## [Task prompt]
Here is a block of records. Copy every one of them exactly.
═══
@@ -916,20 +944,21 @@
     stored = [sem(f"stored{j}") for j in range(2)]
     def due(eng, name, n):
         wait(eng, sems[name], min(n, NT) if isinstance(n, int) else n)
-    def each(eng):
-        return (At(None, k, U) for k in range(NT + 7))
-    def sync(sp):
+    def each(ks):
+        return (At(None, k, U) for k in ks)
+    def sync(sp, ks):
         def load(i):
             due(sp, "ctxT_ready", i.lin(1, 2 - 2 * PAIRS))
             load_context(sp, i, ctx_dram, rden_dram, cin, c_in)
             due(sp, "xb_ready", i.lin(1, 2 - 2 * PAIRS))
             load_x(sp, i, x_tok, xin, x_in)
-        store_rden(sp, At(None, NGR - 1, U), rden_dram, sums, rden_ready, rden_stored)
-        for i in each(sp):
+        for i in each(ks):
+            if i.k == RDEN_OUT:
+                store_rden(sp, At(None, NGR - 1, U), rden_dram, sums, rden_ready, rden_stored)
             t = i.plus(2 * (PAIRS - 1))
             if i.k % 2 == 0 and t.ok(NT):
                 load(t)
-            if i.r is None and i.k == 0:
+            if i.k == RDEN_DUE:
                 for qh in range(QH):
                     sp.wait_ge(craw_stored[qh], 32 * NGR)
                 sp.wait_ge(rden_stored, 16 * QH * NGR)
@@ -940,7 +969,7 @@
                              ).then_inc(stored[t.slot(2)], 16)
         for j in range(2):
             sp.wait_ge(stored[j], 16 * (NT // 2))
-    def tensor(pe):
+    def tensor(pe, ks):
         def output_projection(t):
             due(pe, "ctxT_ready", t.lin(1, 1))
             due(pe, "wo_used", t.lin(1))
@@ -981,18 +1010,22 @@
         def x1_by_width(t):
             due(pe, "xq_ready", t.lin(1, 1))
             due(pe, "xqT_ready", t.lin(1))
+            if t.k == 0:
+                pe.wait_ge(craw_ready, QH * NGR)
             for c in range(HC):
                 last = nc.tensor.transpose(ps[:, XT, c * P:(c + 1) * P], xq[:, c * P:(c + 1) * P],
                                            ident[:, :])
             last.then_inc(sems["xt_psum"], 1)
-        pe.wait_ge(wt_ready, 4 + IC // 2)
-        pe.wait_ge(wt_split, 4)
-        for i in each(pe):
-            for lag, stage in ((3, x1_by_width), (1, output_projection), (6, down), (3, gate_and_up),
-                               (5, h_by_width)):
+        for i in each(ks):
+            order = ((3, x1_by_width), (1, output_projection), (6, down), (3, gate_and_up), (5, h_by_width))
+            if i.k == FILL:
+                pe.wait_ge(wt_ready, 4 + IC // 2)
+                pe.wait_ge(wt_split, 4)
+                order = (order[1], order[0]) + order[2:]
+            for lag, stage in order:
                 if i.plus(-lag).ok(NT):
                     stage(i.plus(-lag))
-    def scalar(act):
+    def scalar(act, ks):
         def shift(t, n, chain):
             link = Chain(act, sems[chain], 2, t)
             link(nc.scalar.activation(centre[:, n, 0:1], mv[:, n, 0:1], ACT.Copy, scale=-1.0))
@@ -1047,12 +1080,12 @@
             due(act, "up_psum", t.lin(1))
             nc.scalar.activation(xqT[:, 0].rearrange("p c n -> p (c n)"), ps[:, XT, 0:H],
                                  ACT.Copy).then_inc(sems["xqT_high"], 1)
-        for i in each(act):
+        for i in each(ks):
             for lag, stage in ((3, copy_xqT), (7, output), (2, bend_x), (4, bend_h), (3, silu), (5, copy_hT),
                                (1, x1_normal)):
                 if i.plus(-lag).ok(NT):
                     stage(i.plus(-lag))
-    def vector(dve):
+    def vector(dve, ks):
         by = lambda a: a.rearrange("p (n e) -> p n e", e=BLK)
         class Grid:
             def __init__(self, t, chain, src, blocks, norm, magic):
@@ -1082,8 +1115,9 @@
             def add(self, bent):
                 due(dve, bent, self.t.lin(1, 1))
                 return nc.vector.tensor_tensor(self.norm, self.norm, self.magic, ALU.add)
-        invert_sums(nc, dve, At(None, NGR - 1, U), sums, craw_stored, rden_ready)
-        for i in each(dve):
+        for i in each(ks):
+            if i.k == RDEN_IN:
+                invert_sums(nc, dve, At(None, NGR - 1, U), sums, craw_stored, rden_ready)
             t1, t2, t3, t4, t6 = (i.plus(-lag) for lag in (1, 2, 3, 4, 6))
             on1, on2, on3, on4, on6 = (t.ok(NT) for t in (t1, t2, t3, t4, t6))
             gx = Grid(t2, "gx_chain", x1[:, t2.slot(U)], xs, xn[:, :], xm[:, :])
═══
## [Task response]
@@ -916,20 +944,21 @@
     stored = [sem(f"stored{j}") for j in range(2)]
     def due(eng, name, n):
         wait(eng, sems[name], min(n, NT) if isinstance(n, int) else n)
-    def each(eng):
-        return (At(None, k, U) for k in range(NT + 7))
-    def sync(sp):
+    def each(ks):
+        return (At(None, k, U) for k in ks)
+    def sync(sp, ks):
         def load(i):
             due(sp, "ctxT_ready", i.lin(1, 2 - 2 * PAIRS))
             load_context(sp, i, ctx_dram, rden_dram, cin, c_in)
             due(sp, "xb_ready", i.lin(1, 2 - 2 * PAIRS))
             load_x(sp, i, x_tok, xin, x_in)
-        store_rden(sp, At(None, NGR - 1, U), rden_dram, sums, rden_ready, rden_stored)
-        for i in each(sp):
+        for i in each(ks):
+            if i.k == RDEN_OUT:
+                store_rden(sp, At(None, NGR - 1, U), rden_dram, sums, rden_ready, rden_stored)
             t = i.plus(2 * (PAIRS - 1))
             if i.k % 2 == 0 and t.ok(NT):
                 load(t)
-            if i.r is None and i.k == 0:
+            if i.k == RDEN_DUE:
                 for qh in range(QH):
                     sp.wait_ge(craw_stored[qh], 32 * NGR)
                 sp.wait_ge(rden_stored, 16 * QH * NGR)
@@ -940,7 +969,7 @@
                              ).then_inc(stored[t.slot(2)], 16)
         for j in range(2):
             sp.wait_ge(stored[j], 16 * (NT // 2))
-    def tensor(pe):
+    def tensor(pe, ks):
         def output_projection(t):
             due(pe, "ctxT_ready", t.lin(1, 1))
             due(pe, "wo_used", t.lin(1))
@@ -981,18 +1010,22 @@
         def x1_by_width(t):
             due(pe, "xq_ready", t.lin(1, 1))
             due(pe, "xqT_ready", t.lin(1))
+            if t.k == 0:
+                pe.wait_ge(craw_ready, QH * NGR)
             for c in range(HC):
                 last = nc.tensor.transpose(ps[:, XT, c * P:(c + 1) * P], xq[:, c * P:(c + 1) * P],
                                            ident[:, :])
             last.then_inc(sems["xt_psum"], 1)
-        pe.wait_ge(wt_ready, 4 + IC // 2)
-        pe.wait_ge(wt_split, 4)
-        for i in each(pe):
-            for lag, stage in ((3, x1_by_width), (1, output_projection), (6, down), (3, gate_and_up),
-                               (5, h_by_width)):
+        for i in each(ks):
+            order = ((3, x1_by_width), (1, output_projection), (6, down), (3, gate_and_up), (5, h_by_width))
+            if i.k == FILL:
+                pe.wait_ge(wt_ready, 4 + IC // 2)
+                pe.wait_ge(wt_split, 4)
+                order = (order[1], order[0]) + order[2:]
+            for lag, stage in order:
                 if i.plus(-lag).ok(NT):
                     stage(i.plus(-lag))
-    def scalar(act):
+    def scalar(act, ks):
         def shift(t, n, chain):
             link = Chain(act, sems[chain], 2, t)
             link(nc.scalar.activation(centre[:, n, 0:1], mv[:, n, 0:1], ACT.Copy, scale=-1.0))
@@ -1047,12 +1080,12 @@
             due(act, "up_psum", t.lin(1))
             nc.scalar.activation(xqT[:, 0].rearrange("p c n -> p (c n)"), ps[:, XT, 0:H],
                                  ACT.Copy).then_inc(sems["xqT_high"], 1)
-        for i in each(act):
+        for i in each(ks):
             for lag, stage in ((3, copy_xqT), (7, output), (2, bend_x), (4, bend_h), (3, silu), (5, copy_hT),
                                (1, x1_normal)):
                 if i.plus(-lag).ok(NT):
                     stage(i.plus(-lag))
-    def vector(dve):
+    def vector(dve, ks):
         by = lambda a: a.rearrange("p (n e) -> p n e", e=BLK)
         class Grid:
             def __init__(self, t, chain, src, blocks, norm, magic):
@@ -1082,8 +1115,9 @@
             def add(self, bent):
                 due(dve, bent, self.t.lin(1, 1))
                 return nc.vector.tensor_tensor(self.norm, self.norm, self.magic, ALU.add)
-        invert_sums(nc, dve, At(None, NGR - 1, U), sums, craw_stored, rden_ready)
-        for i in each(dve):
+        for i in each(ks):
+            if i.k == RDEN_IN:
+                invert_sums(nc, dve, At(None, NGR - 1, U), sums, craw_stored, rden_ready)
             t1, t2, t3, t4, t6 = (i.plus(-lag) for lag in (1, 2, 3, 4, 6))
             on1, on2, on3, on4, on6 = (t.ok(NT) for t in (t1, t2, t3, t4, t6))
             gx = Grid(t2, "gx_chain", x1[:, t2.slot(U)], xs, xn[:, :], xm[:, :])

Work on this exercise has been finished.